The latest: The recent national dip in Black med school student enrollment follows the Supreme Court decision to strike down affirmative action in higher education.
The declines are "much larger than we would expect," even taking the Supreme Court decision into account, Poll-Hunter tells Axios.
Zoom out: Over the years, factors that may have impacted Black med school student admission rates include:
- The influential 1910 Flexner Report. Without it, 29% more African American physicians would've graduated in 2019 alone, one JAMA study projects.
- The Civil Rights Act of 1964. It banned segregation in hospitals and higher education.

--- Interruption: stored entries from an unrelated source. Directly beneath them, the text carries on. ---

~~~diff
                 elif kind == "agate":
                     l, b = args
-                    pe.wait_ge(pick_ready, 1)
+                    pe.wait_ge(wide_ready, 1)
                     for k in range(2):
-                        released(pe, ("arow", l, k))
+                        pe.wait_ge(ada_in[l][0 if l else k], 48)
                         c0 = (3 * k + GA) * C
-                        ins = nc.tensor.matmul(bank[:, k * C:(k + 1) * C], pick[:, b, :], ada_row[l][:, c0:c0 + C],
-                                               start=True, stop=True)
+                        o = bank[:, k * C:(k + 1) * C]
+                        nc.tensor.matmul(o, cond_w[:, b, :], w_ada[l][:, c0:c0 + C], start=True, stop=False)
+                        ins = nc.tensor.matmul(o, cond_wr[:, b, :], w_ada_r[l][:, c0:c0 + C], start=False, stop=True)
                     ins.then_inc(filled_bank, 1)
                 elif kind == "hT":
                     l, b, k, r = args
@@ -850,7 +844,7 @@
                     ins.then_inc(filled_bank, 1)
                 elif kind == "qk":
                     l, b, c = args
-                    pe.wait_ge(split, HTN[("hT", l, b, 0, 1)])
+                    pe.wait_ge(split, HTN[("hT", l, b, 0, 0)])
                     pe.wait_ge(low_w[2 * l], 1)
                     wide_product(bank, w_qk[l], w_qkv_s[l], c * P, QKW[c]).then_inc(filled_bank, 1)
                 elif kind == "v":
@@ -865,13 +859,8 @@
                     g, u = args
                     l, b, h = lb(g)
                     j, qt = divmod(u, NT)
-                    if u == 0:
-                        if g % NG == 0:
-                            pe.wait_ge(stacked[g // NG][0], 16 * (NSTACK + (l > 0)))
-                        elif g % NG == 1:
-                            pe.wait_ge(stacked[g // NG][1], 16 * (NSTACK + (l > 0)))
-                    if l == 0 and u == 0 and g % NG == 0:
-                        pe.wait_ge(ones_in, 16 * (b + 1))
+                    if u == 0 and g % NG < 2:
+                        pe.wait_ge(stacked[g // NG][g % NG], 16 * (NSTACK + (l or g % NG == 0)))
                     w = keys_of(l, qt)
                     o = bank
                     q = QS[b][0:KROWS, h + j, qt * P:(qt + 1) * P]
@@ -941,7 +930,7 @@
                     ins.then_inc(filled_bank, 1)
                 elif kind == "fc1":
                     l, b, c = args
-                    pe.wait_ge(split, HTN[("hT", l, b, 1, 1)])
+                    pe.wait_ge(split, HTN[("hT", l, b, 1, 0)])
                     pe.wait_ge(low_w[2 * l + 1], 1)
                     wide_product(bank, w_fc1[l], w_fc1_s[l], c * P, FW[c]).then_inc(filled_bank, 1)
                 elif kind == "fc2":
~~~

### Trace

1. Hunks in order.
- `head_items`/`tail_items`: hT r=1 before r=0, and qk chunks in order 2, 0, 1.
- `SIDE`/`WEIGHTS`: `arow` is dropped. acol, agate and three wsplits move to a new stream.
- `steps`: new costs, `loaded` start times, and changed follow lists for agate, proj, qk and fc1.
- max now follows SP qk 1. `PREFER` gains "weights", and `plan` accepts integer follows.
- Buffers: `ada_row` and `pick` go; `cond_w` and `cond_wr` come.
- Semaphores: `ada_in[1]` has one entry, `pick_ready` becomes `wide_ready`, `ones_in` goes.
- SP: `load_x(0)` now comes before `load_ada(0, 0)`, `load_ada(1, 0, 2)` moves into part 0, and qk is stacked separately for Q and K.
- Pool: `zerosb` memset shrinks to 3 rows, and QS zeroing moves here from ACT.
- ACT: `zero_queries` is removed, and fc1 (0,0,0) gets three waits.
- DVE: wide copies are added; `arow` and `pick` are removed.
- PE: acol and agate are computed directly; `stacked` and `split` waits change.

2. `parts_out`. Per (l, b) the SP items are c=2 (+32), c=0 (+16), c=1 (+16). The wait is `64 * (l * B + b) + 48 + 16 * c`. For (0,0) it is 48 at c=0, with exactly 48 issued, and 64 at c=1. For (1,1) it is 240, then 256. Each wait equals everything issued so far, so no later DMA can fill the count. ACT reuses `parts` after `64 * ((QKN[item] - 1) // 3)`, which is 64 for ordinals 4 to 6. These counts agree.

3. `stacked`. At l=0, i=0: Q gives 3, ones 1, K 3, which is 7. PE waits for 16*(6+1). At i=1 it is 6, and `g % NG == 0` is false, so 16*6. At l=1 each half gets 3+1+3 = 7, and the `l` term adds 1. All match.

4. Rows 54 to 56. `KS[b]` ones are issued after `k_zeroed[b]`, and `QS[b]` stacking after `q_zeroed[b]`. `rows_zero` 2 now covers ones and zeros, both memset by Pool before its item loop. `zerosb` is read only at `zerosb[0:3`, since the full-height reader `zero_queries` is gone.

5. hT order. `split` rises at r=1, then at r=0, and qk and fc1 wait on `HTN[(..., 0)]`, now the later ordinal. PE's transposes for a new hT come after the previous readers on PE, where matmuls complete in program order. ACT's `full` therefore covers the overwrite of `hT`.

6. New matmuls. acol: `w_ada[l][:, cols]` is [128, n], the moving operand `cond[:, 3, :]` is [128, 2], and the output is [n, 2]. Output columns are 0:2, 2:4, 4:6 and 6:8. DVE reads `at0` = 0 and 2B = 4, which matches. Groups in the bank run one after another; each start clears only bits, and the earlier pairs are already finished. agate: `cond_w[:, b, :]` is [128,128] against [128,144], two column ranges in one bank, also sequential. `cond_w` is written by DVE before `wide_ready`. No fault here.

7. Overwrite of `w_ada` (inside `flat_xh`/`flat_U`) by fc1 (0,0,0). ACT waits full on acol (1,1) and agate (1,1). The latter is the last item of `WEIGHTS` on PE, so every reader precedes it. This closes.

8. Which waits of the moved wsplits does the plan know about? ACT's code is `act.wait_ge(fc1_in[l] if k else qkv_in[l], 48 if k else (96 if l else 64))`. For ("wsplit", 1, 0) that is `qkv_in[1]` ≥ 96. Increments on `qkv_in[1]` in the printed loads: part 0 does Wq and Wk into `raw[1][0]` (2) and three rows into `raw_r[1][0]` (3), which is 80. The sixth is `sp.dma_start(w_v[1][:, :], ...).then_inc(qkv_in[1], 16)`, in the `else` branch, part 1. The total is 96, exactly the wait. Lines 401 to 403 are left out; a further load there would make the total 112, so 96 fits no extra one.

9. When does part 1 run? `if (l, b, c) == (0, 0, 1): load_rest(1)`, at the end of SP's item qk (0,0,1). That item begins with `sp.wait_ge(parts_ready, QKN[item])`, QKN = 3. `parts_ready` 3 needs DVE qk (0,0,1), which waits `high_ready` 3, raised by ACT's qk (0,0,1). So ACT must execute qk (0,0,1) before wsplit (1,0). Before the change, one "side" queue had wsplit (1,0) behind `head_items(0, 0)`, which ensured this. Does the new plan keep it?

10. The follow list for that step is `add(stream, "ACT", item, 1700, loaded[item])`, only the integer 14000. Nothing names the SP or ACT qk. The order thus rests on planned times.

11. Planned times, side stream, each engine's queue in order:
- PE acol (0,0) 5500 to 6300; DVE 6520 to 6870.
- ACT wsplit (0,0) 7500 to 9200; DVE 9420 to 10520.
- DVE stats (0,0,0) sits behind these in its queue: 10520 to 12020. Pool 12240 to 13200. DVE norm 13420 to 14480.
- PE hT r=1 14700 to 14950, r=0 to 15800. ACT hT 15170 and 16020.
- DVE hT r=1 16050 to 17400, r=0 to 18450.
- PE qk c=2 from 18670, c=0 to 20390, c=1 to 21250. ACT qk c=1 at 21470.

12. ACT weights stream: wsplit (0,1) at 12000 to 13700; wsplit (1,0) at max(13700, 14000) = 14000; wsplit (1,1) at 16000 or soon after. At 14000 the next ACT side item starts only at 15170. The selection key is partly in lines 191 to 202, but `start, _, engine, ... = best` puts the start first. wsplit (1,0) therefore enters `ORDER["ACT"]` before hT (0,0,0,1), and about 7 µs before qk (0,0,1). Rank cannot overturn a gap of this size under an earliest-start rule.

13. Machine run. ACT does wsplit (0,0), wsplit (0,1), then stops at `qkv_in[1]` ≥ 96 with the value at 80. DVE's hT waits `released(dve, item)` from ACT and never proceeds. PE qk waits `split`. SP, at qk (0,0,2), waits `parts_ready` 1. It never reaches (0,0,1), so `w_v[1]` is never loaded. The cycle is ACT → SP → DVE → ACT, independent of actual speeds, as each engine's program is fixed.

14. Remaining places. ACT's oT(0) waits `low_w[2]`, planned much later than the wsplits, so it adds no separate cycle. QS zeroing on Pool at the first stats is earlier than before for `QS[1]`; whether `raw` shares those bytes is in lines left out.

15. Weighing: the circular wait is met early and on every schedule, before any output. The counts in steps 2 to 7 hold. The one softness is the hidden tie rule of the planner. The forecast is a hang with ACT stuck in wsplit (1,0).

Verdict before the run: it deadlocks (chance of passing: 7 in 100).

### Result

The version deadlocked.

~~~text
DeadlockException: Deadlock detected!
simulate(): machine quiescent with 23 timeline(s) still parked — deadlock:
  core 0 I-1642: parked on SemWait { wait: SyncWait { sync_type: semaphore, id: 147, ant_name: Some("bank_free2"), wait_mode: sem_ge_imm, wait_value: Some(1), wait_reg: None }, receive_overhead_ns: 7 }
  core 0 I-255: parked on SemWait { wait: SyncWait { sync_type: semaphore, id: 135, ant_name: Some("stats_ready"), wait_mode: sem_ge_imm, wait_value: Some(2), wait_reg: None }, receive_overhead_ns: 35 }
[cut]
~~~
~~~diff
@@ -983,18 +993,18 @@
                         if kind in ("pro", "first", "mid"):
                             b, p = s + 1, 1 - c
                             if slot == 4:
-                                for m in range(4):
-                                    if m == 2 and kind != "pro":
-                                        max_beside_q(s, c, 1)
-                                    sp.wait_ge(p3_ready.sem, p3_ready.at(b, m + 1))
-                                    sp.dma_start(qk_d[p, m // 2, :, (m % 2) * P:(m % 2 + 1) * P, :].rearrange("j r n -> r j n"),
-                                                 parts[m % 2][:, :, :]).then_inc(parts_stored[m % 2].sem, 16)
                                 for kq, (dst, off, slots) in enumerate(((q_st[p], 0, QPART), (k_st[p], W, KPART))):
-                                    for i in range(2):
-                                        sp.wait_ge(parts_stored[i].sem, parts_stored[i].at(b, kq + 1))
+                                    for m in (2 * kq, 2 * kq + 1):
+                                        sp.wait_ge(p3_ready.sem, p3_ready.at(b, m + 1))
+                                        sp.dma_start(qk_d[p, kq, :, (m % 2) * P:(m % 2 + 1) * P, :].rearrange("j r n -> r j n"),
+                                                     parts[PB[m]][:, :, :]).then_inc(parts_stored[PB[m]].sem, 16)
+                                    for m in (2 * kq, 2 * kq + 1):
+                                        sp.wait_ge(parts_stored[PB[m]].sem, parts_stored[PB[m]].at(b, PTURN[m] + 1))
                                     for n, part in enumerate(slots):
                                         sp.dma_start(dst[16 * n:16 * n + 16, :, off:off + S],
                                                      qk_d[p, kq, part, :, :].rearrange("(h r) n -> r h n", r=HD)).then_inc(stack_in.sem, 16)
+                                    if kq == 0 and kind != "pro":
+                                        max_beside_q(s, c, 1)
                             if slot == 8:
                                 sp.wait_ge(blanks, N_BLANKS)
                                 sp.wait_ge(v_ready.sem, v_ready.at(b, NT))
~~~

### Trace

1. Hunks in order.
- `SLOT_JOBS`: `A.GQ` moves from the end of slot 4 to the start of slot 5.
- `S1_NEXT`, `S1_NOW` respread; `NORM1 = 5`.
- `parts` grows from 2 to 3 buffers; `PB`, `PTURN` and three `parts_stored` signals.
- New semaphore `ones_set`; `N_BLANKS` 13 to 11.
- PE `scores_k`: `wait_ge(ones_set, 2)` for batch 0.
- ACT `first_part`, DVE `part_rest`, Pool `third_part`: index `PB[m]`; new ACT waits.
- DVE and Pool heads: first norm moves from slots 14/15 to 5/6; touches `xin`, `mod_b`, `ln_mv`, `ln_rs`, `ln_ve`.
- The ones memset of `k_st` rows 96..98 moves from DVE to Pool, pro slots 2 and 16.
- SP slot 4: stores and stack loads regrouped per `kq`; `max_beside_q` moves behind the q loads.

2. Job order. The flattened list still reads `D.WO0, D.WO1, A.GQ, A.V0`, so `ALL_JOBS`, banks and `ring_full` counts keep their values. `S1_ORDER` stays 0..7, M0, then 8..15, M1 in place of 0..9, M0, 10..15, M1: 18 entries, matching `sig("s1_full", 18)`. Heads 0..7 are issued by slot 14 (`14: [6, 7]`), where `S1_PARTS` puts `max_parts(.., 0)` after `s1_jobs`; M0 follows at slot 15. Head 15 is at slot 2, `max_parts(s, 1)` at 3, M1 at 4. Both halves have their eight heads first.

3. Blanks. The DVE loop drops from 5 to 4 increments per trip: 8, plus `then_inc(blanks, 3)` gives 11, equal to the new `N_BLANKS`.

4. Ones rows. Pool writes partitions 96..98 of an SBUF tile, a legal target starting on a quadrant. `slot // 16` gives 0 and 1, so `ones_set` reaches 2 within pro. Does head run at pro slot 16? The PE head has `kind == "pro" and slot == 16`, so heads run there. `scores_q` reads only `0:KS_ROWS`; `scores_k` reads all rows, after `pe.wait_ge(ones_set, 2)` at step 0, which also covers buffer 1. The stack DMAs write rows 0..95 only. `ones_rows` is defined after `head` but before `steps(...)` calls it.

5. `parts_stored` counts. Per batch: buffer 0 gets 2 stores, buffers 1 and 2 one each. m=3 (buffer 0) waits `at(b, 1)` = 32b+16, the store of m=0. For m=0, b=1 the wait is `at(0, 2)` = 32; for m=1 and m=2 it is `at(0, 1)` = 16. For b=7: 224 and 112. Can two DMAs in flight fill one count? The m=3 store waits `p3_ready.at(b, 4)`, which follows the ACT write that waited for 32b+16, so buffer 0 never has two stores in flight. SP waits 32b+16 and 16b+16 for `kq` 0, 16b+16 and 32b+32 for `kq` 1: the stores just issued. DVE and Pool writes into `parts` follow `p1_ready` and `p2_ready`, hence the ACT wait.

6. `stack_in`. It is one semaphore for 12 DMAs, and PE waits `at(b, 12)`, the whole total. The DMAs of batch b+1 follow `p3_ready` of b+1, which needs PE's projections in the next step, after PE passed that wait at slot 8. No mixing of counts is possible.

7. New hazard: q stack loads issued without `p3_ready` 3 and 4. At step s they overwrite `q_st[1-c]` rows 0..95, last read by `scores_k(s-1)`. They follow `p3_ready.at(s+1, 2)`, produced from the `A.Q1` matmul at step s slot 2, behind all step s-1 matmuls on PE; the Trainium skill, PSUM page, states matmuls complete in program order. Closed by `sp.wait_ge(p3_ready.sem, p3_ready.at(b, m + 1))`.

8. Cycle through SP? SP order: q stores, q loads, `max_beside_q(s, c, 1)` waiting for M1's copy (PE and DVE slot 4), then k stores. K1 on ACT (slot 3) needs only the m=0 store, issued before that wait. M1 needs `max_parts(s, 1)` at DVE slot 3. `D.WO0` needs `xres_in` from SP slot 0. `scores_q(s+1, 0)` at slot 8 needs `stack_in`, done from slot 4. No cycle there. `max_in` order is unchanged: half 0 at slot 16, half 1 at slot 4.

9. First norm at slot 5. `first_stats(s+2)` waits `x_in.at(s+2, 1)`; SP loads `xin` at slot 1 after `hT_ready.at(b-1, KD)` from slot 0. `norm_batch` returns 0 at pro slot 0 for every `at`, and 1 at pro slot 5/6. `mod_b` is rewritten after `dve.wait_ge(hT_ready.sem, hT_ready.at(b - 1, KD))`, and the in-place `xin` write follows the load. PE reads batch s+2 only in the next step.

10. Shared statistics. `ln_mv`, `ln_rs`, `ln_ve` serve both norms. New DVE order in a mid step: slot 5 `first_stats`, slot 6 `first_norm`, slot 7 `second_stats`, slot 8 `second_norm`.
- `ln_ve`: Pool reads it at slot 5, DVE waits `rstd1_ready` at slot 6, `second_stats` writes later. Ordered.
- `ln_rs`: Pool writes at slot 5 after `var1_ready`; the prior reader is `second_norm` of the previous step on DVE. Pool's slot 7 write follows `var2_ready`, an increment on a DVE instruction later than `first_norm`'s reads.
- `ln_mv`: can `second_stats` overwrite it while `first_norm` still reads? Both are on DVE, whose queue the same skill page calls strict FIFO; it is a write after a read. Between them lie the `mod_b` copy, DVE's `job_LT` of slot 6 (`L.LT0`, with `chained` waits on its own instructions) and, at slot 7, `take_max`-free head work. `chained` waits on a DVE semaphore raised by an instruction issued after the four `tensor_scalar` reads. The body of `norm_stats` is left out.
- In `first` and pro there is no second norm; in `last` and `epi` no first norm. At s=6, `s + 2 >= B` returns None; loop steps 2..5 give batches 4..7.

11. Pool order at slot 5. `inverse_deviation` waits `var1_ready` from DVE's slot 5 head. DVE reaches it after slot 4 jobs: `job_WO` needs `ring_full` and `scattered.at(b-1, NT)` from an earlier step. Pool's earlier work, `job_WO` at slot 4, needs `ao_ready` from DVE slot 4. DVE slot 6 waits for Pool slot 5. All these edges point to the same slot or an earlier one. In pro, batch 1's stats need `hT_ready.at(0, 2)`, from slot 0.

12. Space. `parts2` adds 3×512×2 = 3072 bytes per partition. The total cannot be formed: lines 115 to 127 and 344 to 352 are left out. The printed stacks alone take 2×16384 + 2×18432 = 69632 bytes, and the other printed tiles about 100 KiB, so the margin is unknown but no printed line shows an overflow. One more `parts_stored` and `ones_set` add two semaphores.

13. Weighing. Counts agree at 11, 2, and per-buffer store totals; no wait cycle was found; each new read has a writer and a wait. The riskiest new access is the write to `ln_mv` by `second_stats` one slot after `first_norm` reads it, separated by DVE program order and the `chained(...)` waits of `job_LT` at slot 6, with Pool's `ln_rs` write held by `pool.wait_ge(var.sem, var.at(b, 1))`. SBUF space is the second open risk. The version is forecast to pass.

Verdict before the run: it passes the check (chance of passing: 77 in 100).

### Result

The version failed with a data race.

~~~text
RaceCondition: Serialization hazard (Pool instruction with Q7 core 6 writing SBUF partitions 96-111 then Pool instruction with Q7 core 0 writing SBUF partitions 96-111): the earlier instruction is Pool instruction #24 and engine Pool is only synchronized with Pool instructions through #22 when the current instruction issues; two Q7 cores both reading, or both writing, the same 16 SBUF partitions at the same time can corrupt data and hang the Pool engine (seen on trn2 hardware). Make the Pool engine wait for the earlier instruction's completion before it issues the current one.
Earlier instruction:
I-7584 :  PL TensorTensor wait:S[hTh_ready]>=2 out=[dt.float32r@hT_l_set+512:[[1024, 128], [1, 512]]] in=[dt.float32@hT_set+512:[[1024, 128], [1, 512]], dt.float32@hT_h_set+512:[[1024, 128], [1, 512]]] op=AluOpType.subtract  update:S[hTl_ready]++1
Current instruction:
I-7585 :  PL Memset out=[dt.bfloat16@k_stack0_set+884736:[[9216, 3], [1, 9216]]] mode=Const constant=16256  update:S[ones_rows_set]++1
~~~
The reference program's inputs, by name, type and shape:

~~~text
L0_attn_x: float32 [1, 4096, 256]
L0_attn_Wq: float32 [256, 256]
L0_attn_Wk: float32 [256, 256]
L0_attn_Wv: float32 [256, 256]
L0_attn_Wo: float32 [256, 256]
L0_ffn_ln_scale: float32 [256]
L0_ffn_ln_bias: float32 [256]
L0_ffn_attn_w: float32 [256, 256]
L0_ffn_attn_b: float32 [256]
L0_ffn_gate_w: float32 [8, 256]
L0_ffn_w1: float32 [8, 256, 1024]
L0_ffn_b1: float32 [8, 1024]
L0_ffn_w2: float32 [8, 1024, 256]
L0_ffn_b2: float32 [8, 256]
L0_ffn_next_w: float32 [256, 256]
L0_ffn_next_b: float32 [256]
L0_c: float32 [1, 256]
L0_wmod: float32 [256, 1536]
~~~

- The 1972 federal Health Careers Opportunity Program (HCOP). It led to a 70% increase in minority students in health professions between its launch and 1980, according to CDC data.
- The 2020 pandemic. That's when there was a national spotlight on the Black Lives Matter movement (and racism in medical institutions), health care was particularly top of mind, and there was a reduction in med school admission costs. The next year, there was an uptick in the number of Black med school students.
The idea that Black physicians have a positive impact on patients is more than anecdotal.
- When Black babies in Florida were delivered by Black doctors (instead of non-Black doctors), they had better survival rates, a study in PNAS found.
- When African American men in Oakland were treated by Black male doctors, they were much more likely to opt for more preventive services, according to an NBER study. Researchers projected that a workforce with more Black doctors could result in a 19% reduction in the racial gap in deaths from heart conditions.
- One study from GW's Milken Institute School of Public Health found that Black and Latino family physicians were more likely to treat patients with Medicaid than their white and Asian counterparts.
What we're watching: The Alice L. Walton School of Medicine opens this fall in Bentonville.